Copyright © by Mark Baker 1996,1999
Return to MarkChrisSoft home page
Firstly the operation of the different algorithms is examined, then their relative performance is discussed.
I grew up with the bubble sort, in common, I am sure, with many colleagues. Having learnt one sorting algorithm, there seemed little point in learning any others, it was hardly an exciting area of study. Mundane sorting may be, but it is also central to many tasks carried out on computer. Prompted by its inclusion in the AEB 'A' level syllabus, I looked at the process again in detail. The efficiency with which sorting is carried out will often have a significant impact on the overall efficiency of a program. Consequently there has been much research and it is interesting to see the range of alternative algorithms that have been developed.
It is not always possible to say that one algorithm is better than another, as relative performance can vary depending on the type of data being sorted. In some situations, most of the data are in the correct order, with only a few items needing to be sorted. In other situations the data are completely mixed up in a random order and in others the data will tend to be in reverse order. Different algorithms will perform differently according to the data being sorted. Four common algorithms are the exchange or bubble sort, the selection sort, the insertion sort and the quick sort.
The selection sort is a good one to use with students. It is intuitive and very simple to program. It offers quite good performance, its particular strength being the small number of exchanges needed. For a given number of data items, the selection sort always goes through a set number of comparisons and exchanges, so its performance is predictable.

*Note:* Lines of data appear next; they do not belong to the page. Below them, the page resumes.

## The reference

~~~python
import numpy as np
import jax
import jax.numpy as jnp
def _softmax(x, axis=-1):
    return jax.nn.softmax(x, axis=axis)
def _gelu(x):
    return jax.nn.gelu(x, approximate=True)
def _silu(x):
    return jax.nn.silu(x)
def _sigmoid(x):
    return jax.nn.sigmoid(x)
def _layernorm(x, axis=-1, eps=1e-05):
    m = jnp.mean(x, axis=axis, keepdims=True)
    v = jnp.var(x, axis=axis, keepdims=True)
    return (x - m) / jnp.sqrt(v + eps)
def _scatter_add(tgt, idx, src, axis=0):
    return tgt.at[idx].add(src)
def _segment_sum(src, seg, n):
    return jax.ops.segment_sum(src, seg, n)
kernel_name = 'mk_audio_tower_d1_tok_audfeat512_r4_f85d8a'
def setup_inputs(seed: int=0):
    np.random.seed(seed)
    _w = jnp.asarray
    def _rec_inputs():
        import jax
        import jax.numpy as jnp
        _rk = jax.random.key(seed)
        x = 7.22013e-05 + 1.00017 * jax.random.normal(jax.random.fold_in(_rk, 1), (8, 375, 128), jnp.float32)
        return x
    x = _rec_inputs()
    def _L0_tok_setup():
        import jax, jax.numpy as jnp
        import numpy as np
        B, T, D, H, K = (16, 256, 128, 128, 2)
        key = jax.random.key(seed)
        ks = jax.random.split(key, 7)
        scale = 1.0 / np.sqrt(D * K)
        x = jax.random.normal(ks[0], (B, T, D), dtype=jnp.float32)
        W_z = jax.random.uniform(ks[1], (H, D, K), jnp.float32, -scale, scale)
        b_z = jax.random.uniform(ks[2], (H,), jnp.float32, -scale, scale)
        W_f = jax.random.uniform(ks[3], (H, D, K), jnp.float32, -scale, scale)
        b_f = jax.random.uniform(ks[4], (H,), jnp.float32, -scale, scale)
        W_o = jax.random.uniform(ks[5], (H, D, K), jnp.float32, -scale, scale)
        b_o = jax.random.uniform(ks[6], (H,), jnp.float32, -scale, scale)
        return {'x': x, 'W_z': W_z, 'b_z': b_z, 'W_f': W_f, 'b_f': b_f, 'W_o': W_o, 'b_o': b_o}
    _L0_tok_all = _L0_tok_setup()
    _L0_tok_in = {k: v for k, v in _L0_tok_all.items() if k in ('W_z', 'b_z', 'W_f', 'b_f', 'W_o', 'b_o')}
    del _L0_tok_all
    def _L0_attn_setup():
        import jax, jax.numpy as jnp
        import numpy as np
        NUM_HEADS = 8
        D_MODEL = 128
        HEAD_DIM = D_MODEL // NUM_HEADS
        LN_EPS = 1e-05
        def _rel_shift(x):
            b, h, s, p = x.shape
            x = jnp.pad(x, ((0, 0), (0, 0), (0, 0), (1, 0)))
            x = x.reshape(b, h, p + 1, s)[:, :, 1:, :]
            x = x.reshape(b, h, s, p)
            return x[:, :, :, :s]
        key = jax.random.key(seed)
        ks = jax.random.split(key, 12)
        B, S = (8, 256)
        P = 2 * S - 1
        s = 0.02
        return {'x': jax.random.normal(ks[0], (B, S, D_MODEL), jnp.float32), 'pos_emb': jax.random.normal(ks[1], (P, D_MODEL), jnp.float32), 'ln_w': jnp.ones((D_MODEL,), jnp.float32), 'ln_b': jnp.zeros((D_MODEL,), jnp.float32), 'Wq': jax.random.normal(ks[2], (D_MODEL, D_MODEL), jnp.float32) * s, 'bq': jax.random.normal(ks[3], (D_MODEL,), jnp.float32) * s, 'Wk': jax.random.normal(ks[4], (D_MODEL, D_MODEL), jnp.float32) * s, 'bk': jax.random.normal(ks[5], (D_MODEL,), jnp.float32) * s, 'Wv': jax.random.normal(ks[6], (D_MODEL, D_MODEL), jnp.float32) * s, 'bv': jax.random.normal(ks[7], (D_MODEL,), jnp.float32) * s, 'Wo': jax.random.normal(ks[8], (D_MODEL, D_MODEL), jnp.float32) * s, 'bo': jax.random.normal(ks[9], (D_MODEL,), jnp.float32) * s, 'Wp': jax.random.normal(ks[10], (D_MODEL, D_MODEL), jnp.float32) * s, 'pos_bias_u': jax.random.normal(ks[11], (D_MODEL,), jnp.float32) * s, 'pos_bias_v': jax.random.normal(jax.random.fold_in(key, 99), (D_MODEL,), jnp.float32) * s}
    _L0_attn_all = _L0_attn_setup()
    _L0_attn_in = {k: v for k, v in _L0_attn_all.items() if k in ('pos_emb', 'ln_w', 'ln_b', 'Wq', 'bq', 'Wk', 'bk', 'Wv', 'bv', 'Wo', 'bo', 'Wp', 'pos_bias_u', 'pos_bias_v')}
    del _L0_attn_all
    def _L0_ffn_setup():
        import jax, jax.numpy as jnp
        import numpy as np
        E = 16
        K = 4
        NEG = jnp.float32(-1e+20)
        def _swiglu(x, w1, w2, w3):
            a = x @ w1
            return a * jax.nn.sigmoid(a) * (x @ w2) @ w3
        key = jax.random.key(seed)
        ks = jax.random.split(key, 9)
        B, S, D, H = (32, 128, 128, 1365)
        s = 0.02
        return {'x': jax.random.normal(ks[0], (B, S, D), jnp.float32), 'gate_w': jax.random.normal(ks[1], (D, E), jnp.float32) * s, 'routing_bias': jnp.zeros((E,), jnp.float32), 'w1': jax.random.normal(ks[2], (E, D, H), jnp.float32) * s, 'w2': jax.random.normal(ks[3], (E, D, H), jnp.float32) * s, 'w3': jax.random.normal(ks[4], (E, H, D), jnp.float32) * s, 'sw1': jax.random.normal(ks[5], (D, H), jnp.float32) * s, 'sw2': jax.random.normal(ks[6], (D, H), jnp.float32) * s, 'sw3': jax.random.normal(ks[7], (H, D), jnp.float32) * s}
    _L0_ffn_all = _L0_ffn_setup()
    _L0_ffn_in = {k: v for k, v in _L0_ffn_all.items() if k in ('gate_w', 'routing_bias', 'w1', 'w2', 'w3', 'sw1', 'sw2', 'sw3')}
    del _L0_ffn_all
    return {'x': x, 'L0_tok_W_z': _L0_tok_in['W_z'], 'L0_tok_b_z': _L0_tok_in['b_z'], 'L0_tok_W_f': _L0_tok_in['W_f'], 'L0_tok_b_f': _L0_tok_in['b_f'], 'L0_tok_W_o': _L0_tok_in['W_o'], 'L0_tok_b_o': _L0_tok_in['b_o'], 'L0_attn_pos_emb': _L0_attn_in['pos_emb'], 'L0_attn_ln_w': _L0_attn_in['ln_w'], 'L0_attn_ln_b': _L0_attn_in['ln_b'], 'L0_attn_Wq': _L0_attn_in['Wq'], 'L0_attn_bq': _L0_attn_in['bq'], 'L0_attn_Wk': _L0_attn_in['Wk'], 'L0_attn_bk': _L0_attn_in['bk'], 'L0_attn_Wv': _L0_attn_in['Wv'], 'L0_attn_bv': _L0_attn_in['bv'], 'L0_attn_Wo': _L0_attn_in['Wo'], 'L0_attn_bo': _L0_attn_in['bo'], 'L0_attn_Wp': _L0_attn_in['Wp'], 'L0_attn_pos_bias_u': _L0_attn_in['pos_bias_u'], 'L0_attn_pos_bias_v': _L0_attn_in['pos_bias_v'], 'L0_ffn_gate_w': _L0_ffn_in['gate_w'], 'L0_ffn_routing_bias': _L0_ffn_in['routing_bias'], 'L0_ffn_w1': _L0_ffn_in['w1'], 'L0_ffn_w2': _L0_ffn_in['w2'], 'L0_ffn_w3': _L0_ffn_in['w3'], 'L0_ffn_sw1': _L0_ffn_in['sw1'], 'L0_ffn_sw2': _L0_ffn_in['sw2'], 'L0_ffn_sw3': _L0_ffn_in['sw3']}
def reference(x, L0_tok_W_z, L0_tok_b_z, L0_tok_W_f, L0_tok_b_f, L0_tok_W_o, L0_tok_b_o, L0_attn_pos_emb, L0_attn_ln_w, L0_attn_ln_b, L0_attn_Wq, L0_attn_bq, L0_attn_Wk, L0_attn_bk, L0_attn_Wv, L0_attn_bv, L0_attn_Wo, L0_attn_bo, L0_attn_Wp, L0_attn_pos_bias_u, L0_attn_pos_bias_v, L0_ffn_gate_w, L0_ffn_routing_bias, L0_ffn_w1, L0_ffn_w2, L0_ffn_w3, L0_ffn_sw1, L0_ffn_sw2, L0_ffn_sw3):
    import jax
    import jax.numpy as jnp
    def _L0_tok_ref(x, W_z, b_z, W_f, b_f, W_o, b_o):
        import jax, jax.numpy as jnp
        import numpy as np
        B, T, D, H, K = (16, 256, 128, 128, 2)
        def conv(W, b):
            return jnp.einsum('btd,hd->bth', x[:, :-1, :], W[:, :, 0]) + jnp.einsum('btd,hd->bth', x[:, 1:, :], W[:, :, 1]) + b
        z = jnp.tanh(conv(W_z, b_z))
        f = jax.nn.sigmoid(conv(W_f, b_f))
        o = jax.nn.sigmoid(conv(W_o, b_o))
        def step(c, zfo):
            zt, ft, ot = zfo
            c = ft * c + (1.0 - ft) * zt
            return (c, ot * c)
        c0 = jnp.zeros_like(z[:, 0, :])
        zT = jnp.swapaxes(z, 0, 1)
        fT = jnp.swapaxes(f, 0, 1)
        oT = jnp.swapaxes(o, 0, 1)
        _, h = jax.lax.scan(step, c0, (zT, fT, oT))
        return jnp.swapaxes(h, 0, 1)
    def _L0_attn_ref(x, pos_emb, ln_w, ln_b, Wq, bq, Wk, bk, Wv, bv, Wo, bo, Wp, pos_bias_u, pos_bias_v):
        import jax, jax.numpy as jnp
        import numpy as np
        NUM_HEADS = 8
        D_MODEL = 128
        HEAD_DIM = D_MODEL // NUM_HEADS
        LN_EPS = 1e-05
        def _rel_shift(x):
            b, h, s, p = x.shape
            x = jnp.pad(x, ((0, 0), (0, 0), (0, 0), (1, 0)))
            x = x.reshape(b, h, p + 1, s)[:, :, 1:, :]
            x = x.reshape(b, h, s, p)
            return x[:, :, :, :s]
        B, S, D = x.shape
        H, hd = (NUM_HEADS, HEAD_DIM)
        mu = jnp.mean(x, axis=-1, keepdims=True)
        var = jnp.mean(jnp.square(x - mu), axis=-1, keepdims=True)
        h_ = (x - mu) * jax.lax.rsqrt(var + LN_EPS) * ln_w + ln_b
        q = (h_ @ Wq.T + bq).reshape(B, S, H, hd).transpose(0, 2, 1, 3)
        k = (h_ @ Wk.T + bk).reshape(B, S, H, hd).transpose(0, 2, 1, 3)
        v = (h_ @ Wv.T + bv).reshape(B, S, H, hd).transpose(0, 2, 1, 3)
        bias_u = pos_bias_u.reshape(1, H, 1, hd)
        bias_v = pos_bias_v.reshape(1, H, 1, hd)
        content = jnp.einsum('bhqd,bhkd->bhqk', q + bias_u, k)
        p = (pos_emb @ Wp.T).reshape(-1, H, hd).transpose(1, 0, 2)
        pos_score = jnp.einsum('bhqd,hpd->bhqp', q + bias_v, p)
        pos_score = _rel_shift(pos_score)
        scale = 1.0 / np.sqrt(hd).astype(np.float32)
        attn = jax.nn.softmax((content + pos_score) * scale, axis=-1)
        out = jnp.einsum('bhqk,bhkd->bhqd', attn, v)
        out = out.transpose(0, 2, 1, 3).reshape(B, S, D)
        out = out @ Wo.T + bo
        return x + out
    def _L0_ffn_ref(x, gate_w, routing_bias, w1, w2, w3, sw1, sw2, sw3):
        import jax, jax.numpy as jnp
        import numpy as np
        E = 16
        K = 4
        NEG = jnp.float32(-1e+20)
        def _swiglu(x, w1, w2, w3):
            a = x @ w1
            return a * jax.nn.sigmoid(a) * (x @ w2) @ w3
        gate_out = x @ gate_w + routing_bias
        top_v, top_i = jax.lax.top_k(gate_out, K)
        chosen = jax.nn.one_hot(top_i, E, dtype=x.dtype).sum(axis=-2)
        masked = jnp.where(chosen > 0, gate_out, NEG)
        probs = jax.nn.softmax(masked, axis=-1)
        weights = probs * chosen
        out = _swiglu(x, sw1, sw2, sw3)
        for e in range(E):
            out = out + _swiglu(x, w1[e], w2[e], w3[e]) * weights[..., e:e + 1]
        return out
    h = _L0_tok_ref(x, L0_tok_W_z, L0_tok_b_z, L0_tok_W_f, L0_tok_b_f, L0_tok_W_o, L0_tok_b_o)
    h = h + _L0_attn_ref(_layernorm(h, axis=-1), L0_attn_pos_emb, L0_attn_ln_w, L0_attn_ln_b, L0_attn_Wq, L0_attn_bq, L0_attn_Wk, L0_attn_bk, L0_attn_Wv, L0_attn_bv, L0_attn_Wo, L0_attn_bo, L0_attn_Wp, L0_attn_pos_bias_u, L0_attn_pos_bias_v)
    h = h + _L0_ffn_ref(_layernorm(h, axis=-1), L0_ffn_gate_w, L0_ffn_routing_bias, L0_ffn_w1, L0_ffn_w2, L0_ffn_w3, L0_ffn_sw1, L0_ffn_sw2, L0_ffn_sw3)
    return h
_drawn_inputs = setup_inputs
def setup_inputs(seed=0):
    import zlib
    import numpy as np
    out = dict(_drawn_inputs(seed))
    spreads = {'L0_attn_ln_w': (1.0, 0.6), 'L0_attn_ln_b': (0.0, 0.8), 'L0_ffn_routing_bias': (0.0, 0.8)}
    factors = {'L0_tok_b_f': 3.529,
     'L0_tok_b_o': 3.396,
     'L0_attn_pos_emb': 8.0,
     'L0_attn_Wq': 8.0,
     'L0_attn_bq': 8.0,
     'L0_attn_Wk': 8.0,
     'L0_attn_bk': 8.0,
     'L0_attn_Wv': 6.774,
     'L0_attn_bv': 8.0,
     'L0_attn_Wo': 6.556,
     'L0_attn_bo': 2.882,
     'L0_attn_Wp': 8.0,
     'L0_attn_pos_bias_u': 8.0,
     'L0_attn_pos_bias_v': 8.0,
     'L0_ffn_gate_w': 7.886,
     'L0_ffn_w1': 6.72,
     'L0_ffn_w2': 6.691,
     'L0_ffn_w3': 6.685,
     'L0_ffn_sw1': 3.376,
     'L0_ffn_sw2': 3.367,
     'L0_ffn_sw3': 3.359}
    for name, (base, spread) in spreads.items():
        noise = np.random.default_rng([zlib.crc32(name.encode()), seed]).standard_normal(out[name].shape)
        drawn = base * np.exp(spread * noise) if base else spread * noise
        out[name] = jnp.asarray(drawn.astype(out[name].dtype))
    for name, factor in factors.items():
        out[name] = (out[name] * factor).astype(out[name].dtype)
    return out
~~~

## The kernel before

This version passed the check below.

procedure SelectionSort ( d: DataArrayType; n: integer) {n is the number of elements}
for k = 1 to n-1 do
begin
small = k
for j = k+1 to n do
if d[ j ] < d[small] then small = j
{Swap elements k and small}
Swap(d, k, small)
end
| Element | 1 | 2 | 3 | 4 | 5 | 6 | 7 | 8 |
| Data | 27 | 63 | 1 | 72 | 64 | 58 | 14 | 9 |
| 1st pass | 27 | 1 | 63 | 64 | 58 | 14 | 9 | 72 |
| 2nd pass | 1 | 27 | 63 | 58 | 14 | 9 | 64 | 72 |
| 3rd pass | 1 | 27 | 58 | 14 | 9 | 63 | 64 | 72... |
The first two data items (27 and 63) are compared and the smaller one placed on the left hand side. The second and third items (63 and 1) are then compared and the smaller one placed on the left and so on. After all the data has been passed through once, the largest data item (72) will have "bubbled" through to the end of the list. At the end of the second pass, the second largest data item (64) will be in the second last position. For n data items, the process continues for n-1 passes, or until no exchanges are made in a single pass.
| Element | 1 | 2 | 3 | 4 | 5 | 6 | 7 | 8 |
| Data | 27 | 63 | 1 | 72 | 64 | 58 | 14 | 9 |
| 1st pass | 27 | 63 | 1 | 72 | 64 | 58 | 9 | 14 |
| 2nd pass | 27 | 63 | 1 | 72 | 64 | 9 | 14 | 58 |
| 3rd pass | 27 | 63 | 1 | 72 | 9 | 14 | 58 | 64... |
The insertion sort starts with the last two elements and creates a correctly sorted sub-list, which in the example contains 9 and 14. It then looks at the next element (58) and inserts it into the sub-list in its correct position. It takes the next element (64) and does the same, continuing until the sub-list contains all the data.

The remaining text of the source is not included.